→ **TASK PROMPT**: Every line in the entries where "width" is found should be copied.

------------------------------------

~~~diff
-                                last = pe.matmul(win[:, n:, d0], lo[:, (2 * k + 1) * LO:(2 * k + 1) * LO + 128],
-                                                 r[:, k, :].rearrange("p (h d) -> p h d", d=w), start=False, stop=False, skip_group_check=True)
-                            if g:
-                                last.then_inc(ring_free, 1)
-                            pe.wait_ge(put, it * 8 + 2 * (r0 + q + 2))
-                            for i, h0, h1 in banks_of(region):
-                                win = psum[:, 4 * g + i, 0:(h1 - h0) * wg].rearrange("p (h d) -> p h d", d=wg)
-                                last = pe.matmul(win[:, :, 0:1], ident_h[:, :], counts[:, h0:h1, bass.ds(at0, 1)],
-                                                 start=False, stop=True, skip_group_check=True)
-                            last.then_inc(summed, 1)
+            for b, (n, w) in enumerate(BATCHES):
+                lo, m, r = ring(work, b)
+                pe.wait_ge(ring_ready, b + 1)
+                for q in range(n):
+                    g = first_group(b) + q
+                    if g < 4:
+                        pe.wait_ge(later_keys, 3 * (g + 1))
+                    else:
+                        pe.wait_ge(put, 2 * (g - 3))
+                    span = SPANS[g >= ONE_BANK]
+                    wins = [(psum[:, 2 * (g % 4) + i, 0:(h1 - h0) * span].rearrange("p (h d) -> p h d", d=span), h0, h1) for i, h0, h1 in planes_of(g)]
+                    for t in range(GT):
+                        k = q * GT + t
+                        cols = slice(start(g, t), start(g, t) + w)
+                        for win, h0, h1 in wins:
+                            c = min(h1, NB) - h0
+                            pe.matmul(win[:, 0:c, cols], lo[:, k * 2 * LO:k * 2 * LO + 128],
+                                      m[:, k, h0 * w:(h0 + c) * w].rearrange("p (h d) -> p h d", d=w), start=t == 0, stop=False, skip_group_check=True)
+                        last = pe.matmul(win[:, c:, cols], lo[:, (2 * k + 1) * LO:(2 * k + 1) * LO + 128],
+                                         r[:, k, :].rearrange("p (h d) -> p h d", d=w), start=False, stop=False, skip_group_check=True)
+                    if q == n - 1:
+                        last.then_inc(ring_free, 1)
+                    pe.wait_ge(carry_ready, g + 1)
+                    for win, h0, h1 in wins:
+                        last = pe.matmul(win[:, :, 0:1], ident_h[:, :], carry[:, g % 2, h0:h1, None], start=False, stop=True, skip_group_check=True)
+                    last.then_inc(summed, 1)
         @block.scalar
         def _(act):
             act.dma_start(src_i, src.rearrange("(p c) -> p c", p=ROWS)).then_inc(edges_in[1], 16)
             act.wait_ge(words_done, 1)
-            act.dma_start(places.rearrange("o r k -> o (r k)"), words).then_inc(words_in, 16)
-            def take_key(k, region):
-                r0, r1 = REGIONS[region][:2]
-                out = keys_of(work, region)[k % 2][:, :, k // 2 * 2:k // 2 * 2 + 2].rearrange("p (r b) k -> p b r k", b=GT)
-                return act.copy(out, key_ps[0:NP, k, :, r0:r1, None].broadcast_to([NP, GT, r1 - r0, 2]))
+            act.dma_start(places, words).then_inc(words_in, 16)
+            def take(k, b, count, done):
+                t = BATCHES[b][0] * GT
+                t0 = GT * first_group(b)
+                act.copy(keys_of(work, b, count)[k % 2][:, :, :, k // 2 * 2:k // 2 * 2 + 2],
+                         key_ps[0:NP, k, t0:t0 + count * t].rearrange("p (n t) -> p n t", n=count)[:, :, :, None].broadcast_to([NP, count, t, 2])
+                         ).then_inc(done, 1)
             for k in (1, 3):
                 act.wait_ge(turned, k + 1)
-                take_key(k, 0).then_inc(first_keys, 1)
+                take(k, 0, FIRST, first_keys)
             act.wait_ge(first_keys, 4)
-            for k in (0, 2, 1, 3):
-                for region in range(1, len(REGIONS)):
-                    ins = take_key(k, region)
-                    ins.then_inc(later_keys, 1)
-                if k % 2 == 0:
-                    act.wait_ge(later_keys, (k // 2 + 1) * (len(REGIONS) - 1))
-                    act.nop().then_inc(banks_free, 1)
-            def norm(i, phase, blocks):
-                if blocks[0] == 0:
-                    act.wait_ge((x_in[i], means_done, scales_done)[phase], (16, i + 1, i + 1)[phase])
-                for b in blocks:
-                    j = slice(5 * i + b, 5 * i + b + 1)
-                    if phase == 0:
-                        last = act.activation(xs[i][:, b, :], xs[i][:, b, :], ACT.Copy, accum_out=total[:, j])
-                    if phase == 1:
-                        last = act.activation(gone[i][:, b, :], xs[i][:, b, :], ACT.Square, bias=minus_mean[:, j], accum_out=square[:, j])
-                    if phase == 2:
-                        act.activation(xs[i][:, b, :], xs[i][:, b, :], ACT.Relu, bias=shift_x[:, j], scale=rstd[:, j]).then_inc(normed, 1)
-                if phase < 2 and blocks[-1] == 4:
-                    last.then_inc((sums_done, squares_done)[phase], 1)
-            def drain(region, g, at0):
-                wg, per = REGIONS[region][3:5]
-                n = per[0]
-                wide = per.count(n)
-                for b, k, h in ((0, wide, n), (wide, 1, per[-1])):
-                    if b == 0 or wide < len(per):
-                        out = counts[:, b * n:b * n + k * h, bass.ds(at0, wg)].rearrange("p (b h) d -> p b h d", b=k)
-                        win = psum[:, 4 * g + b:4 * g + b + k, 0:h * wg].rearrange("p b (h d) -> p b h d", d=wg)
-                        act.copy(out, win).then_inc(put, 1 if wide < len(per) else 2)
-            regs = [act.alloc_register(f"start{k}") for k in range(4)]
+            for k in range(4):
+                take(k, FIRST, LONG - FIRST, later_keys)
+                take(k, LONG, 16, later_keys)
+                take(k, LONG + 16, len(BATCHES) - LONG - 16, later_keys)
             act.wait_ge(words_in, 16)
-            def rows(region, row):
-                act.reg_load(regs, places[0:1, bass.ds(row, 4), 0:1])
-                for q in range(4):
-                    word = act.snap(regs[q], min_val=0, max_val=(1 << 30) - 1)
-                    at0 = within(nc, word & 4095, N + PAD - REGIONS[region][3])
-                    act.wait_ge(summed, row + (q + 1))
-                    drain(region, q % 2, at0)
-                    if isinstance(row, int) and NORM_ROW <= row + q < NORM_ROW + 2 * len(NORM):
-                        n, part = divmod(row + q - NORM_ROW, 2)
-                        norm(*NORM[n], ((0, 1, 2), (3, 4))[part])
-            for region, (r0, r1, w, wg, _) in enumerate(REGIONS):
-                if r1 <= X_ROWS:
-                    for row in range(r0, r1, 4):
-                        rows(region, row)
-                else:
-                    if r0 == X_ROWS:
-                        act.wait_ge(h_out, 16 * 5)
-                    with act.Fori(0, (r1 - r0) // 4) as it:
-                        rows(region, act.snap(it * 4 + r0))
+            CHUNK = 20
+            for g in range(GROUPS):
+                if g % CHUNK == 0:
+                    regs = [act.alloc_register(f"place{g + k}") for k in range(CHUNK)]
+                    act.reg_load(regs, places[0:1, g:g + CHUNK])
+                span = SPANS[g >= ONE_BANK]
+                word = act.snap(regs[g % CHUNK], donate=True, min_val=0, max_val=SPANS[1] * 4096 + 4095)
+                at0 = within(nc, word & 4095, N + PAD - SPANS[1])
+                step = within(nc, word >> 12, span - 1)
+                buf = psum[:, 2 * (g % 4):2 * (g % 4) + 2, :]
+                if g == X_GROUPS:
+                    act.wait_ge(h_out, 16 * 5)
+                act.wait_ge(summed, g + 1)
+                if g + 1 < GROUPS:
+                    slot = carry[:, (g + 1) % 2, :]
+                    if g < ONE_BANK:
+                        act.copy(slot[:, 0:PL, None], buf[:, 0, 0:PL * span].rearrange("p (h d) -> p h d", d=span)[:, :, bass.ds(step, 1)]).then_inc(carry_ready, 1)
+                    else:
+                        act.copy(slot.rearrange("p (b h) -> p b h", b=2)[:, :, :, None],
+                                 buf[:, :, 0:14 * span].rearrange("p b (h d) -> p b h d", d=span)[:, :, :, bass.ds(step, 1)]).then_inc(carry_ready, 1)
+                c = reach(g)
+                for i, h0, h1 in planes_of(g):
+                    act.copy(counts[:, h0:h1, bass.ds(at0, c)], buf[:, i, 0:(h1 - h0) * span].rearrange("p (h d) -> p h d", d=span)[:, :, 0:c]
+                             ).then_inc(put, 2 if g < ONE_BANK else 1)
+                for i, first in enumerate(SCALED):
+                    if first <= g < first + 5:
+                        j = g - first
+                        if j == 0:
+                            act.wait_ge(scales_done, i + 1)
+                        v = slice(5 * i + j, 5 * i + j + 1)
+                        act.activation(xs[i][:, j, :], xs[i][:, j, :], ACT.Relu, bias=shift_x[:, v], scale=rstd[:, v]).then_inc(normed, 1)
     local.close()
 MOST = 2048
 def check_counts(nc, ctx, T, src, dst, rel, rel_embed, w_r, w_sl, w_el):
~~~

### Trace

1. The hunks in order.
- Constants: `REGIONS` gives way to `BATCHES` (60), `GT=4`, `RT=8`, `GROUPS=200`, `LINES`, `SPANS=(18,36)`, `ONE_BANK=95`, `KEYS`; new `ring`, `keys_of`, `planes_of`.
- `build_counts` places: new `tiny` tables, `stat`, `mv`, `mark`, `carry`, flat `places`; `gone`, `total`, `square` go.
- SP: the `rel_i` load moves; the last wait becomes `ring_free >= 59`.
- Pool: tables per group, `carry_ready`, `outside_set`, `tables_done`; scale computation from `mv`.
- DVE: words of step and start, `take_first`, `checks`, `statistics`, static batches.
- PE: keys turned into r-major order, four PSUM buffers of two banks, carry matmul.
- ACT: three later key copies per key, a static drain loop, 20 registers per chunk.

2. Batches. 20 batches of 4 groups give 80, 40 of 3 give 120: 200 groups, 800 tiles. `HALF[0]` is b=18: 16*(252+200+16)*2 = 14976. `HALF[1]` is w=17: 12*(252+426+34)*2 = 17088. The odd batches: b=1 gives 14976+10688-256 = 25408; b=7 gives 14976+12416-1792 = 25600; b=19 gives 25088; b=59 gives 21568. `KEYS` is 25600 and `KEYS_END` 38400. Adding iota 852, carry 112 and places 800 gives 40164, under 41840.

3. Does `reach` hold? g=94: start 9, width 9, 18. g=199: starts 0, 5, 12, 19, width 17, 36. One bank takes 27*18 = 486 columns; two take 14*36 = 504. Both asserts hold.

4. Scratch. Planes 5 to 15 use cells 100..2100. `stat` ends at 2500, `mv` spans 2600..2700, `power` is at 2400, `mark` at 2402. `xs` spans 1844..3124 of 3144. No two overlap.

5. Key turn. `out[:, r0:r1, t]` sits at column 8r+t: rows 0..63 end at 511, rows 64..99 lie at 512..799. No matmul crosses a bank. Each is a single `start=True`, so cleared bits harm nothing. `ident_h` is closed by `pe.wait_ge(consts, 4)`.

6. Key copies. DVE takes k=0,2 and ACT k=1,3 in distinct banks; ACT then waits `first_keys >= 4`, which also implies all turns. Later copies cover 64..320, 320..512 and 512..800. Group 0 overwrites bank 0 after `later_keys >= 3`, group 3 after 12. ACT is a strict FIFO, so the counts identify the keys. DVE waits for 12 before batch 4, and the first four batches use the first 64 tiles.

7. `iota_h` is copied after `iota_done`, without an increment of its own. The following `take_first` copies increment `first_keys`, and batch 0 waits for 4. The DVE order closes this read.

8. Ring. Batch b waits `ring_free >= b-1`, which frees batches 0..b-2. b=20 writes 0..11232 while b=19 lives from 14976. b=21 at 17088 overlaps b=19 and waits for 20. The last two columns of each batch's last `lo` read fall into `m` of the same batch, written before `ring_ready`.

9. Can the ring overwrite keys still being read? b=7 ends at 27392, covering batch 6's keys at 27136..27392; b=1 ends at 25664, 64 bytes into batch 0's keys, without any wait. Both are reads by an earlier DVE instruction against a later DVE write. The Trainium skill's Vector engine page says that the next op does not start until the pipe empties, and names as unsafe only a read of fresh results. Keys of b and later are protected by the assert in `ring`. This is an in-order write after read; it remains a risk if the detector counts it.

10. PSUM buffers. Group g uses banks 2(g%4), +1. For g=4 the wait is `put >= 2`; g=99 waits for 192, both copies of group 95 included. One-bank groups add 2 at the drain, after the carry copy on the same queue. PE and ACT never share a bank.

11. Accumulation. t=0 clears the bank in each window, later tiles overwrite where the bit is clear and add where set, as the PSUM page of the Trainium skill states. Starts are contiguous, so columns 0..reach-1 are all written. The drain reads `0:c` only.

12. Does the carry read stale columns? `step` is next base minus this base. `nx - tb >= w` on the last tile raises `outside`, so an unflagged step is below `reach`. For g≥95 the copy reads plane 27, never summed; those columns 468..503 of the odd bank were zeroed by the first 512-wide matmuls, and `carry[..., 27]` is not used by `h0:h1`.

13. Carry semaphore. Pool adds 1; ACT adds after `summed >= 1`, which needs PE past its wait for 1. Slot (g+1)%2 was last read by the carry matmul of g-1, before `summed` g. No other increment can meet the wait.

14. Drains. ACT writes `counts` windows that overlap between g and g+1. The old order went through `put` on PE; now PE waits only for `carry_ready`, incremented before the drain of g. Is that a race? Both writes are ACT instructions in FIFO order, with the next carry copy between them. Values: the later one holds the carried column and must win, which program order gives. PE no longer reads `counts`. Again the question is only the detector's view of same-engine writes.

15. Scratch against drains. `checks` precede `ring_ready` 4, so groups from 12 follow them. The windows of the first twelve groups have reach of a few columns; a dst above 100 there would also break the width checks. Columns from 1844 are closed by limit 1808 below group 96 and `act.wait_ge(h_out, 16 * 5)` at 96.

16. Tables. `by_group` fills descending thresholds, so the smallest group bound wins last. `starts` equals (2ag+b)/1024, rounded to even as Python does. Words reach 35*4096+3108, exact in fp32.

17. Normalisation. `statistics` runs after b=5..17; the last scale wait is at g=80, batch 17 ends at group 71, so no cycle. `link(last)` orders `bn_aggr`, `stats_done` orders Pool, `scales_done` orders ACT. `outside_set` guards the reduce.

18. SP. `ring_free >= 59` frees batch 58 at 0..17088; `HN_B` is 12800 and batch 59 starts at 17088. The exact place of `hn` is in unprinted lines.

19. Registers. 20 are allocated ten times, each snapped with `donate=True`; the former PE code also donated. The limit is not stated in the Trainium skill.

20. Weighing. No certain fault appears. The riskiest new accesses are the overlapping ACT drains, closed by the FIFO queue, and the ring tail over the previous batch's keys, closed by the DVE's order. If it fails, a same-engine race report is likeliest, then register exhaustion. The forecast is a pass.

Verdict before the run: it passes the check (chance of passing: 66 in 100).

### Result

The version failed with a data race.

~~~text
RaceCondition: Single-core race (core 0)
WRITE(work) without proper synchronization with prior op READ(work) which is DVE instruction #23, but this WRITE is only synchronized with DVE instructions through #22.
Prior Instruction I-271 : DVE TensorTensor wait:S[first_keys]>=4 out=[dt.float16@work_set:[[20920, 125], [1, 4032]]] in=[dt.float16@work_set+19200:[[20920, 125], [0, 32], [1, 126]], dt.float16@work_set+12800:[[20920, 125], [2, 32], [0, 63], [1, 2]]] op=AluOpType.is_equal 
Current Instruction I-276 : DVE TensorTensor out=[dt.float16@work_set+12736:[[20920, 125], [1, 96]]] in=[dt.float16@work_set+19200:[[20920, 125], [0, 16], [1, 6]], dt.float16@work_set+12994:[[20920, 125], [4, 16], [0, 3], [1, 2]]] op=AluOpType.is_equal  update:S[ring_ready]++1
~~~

------------------------------------

→ **TASK SOLUTION**:
3. Does `reach` hold? g=94: start 9, width 9, 18. g=199: starts 0, 5, 12, 19, width 17, 36. One bank takes 27*18 = 486 columns; two take 14*36 = 504. Both asserts hold.
15. Scratch against drains. `checks` precede `ring_ready` 4, so groups from 12 follow them. The windows of the first twelve groups have reach of a few columns; a dst above 100 there would also break the width checks. Columns from 1844 are closed by limit 1808 below group 96 and `act.wait_ge(h_out, 16 * 5)` at 96.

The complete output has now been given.